Bien que je n’ai lu que No et moi et Rien ne s’oppose à la nuit, je suis une fan inconditionnelle de la plume de De Vigan. Bon, rien d’original me direz-vous, nous sommes beaucoup à l’être, et à juste titre.


Si la lecture, difficile, de Rien ne s’oppose à la nuit, m’a rendue réticente à ouvrir D’après une histoire vraie, dont j’ai l’impression qu’il est le prolongement, j’ai toutefois été ravie de la sortie de son dernier roman en date : Les loyautés.



En effet, l’histoire avait l’air moins sombre, moins oppressante que ces deux derniers romans. J’ai apprécié de replonger sans craintes dans la si belle écriture de De Vigan. Ce roman, c’est un chassé-croisé, des tranches de vie liées qui se passent à coté. Les points de vue s’alternent. Tous les différents personnages ont droit à leur chapitre. Théo permet de faire le liens, il les côtoie tous. Autour de cet adolescent alcoolique, nous découvrons les secrets douloureux que tous enfouissent. La volonté d’aider et l’impossibilité de le faire face au refus violent de Théo. Les certitudes, les doutes, les obstacles. Ses propres failles. Ce roman, c’est un roman des fêlures internes, des blessures que l’on cache, mais que l’on serait parfois plus fort de montrer, afin que les autres puissent venir nous les panser. Ce roman, c’est la volonté de faire ce qui est juste, moral, salvateur, et le renoncement face aux obstacles, à l’épuisement.


Ce sont des vies qui se heurtent, doivent se croiser mais s’échappent.
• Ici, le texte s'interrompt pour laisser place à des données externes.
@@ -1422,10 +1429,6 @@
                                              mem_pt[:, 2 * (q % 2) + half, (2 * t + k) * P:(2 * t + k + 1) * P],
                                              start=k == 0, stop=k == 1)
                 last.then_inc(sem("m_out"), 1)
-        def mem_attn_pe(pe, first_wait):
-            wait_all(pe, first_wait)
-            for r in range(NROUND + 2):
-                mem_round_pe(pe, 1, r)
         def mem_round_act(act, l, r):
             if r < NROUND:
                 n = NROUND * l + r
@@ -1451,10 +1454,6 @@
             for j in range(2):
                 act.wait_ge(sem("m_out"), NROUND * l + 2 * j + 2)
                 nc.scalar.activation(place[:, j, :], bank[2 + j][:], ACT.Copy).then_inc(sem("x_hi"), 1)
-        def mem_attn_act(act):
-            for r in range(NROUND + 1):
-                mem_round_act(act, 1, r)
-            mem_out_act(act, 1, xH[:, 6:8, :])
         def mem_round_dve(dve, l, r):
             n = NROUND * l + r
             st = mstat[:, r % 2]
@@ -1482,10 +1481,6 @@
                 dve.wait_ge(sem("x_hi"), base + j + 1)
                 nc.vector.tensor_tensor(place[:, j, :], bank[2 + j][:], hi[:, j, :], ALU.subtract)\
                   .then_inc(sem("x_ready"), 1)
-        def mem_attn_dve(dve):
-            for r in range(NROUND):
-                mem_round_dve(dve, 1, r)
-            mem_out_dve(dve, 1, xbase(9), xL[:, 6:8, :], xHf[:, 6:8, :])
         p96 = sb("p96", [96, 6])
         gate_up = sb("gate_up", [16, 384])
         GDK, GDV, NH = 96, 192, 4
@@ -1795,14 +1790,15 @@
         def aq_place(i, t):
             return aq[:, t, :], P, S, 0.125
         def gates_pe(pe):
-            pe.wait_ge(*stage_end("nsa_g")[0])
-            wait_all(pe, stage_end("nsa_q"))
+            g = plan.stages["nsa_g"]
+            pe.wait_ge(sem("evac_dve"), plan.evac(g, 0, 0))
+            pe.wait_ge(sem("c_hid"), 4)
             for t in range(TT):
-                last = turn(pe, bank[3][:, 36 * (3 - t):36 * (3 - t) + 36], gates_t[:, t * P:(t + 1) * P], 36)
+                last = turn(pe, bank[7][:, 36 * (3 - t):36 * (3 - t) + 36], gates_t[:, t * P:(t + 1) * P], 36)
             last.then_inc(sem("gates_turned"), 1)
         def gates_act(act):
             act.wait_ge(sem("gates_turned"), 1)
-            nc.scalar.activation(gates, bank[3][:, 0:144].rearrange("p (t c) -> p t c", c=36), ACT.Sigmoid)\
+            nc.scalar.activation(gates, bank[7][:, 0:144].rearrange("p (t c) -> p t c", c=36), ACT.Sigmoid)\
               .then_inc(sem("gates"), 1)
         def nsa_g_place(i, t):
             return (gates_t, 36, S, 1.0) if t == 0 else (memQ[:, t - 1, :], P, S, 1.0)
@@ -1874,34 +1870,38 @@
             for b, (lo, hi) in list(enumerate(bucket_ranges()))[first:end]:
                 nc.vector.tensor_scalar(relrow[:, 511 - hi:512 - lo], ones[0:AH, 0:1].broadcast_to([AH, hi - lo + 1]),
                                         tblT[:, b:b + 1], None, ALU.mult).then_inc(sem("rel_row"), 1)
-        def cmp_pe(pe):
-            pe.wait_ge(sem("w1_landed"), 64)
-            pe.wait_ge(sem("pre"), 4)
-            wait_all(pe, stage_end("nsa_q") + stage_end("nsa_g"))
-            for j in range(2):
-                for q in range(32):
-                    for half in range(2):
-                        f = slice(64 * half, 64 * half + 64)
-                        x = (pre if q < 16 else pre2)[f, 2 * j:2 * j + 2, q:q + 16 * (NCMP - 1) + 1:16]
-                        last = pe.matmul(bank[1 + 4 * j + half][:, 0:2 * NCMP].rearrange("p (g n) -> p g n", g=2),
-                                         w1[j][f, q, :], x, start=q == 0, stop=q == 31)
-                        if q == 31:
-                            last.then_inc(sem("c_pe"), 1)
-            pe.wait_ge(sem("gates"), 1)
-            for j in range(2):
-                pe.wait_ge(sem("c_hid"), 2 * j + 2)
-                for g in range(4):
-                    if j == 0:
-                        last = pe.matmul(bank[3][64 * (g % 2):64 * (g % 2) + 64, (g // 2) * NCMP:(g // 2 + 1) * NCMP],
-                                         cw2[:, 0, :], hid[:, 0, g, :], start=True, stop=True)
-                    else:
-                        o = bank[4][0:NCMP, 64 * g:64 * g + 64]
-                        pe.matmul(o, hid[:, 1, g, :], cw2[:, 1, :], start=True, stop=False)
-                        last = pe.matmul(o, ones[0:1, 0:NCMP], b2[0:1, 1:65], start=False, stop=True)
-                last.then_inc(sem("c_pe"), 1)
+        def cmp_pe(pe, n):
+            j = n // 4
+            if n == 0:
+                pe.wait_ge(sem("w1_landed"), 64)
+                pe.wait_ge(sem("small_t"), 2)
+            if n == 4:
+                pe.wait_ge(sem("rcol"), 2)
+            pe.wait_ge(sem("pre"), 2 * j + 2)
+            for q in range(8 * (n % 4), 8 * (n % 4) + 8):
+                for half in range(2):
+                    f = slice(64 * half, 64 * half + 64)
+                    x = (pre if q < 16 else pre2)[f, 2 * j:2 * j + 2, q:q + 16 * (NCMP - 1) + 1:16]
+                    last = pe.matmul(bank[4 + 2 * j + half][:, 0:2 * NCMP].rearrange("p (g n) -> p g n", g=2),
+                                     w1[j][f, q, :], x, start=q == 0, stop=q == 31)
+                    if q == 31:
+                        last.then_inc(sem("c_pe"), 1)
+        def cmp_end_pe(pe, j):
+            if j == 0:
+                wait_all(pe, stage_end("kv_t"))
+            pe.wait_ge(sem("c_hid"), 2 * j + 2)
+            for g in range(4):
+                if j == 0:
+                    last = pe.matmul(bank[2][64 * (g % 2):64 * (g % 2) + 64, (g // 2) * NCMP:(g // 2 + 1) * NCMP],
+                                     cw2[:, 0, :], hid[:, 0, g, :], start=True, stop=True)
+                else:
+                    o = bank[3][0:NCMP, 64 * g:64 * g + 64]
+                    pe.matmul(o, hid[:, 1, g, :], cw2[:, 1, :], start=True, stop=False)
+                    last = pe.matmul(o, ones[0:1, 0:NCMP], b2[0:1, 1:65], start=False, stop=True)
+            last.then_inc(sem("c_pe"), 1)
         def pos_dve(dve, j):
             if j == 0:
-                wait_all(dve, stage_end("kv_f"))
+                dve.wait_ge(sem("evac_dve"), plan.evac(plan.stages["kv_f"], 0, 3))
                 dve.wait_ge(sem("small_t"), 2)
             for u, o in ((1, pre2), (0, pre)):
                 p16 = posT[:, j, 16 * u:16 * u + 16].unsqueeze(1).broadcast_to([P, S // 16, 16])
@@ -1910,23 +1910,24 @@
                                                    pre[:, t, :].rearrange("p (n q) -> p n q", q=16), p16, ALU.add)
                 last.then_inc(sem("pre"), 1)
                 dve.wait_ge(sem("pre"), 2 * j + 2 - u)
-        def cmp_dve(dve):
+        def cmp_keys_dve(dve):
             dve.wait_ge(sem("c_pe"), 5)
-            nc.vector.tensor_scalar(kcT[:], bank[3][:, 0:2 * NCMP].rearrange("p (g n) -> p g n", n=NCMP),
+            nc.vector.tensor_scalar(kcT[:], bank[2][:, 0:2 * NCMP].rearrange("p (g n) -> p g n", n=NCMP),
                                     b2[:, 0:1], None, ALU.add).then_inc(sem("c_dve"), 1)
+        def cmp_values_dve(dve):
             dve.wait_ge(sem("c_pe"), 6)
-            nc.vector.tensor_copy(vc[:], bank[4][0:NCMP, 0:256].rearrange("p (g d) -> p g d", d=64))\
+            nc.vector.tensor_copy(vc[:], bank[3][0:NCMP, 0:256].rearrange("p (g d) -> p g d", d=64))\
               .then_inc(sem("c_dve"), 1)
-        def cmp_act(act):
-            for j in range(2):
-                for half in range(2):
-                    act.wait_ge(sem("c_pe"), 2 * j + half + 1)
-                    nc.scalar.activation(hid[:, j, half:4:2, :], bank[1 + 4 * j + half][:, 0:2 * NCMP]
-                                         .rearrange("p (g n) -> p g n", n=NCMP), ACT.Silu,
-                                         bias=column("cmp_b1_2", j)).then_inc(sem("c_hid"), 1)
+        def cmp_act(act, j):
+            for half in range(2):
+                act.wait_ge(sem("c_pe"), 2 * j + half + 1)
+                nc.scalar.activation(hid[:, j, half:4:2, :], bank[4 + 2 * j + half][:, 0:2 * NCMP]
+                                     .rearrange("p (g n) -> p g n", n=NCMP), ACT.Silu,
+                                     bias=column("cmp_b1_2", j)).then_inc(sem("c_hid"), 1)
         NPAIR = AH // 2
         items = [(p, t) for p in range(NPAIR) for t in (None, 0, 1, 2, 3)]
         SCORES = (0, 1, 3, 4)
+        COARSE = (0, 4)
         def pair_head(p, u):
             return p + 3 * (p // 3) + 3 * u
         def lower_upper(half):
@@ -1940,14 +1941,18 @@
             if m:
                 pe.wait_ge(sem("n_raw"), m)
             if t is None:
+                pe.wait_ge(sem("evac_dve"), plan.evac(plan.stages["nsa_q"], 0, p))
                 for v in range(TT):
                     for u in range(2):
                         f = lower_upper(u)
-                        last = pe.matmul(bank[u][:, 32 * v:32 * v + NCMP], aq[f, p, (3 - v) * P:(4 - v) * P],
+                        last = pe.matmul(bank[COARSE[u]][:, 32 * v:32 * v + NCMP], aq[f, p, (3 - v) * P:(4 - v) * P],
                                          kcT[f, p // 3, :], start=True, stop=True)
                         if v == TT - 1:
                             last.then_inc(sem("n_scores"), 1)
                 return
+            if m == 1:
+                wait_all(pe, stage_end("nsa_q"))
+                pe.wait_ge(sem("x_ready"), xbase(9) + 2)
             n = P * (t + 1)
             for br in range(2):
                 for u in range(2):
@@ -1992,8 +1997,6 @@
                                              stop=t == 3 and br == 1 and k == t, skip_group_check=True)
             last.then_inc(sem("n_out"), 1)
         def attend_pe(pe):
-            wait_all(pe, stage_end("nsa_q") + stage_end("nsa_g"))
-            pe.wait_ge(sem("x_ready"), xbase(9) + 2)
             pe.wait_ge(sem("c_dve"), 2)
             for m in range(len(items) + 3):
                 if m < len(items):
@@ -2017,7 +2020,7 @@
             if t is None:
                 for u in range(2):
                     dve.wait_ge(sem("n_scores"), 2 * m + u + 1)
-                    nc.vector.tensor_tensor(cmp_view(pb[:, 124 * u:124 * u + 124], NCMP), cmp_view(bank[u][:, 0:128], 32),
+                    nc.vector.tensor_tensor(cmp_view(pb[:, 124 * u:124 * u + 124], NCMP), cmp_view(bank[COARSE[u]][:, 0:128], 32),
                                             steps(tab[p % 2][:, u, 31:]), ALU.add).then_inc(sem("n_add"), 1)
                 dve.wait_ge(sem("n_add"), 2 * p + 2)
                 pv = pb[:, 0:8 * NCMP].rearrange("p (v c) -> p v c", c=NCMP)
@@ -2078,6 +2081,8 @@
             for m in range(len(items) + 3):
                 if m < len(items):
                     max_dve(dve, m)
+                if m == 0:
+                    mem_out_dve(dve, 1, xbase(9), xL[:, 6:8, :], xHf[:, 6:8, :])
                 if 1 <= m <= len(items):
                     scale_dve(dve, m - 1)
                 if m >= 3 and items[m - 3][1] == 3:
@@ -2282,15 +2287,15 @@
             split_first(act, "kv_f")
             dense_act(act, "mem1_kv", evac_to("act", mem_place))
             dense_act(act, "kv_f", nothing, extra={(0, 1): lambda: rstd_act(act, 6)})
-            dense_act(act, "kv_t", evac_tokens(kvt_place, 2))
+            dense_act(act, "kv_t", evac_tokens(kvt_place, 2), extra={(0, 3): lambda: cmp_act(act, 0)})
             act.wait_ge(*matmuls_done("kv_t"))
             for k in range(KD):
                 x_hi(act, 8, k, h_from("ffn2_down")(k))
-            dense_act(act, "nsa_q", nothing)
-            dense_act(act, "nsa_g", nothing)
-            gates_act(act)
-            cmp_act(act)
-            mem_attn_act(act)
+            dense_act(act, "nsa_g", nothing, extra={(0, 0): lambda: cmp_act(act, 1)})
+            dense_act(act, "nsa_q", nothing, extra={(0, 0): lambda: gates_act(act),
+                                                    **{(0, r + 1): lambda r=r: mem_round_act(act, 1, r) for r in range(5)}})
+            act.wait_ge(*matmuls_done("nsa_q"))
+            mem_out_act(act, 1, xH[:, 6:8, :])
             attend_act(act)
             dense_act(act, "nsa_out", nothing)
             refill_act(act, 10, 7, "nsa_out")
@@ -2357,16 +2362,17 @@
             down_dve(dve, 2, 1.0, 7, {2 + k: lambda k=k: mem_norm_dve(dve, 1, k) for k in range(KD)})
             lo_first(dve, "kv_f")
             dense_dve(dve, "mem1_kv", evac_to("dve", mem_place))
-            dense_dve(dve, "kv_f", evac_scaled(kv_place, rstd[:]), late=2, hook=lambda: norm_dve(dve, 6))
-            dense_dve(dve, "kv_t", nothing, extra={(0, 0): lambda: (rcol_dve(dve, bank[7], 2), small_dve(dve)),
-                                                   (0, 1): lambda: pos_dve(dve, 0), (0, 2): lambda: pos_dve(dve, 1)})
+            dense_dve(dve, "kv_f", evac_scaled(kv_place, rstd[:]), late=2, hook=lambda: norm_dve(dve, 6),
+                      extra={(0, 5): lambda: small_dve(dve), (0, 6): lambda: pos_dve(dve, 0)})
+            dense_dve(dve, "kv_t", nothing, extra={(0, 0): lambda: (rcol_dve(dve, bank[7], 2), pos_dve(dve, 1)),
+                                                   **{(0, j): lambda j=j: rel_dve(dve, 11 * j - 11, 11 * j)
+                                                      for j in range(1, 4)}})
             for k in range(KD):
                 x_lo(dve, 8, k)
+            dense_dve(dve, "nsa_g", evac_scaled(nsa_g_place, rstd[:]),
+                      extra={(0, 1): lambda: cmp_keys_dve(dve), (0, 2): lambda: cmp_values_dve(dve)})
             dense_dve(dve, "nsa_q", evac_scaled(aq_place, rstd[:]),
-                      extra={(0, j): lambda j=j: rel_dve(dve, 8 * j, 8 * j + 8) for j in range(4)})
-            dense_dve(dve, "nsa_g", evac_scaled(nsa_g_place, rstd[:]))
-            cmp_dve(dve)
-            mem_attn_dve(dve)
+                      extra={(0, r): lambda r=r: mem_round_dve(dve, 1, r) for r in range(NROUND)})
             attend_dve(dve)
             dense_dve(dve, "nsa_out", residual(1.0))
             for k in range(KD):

Un soir, le journal télévisé a diffusé un reportage sur une marée noire provoquée par un accident pétrolier. Nous étions à table. J’ai regardé ces oiseaux, englués dans le mazout, et j’ai aussitôt pensé à nous, à nous tous, ces images nous représentaient mieux que n’importe quelle photo de famille. C’était nous, c’était nos corps noirs et huileux, privés de mouvement, étourdis et empoisonnés. (p.65)

C’est encore un roman magnifique sur nos silences, nos dessous, nos travers. On retrouve avec plaisir la plume de De Vigan, moins marquée cependant que dans certains de ses romans. Moins éprouvant émotionnellement, j’ai trouvé ce roman un peu moins bons que certains autres, mais on ne peut pas toujours culminer. La lecture en reste plus qu’agréable, et à conseiller.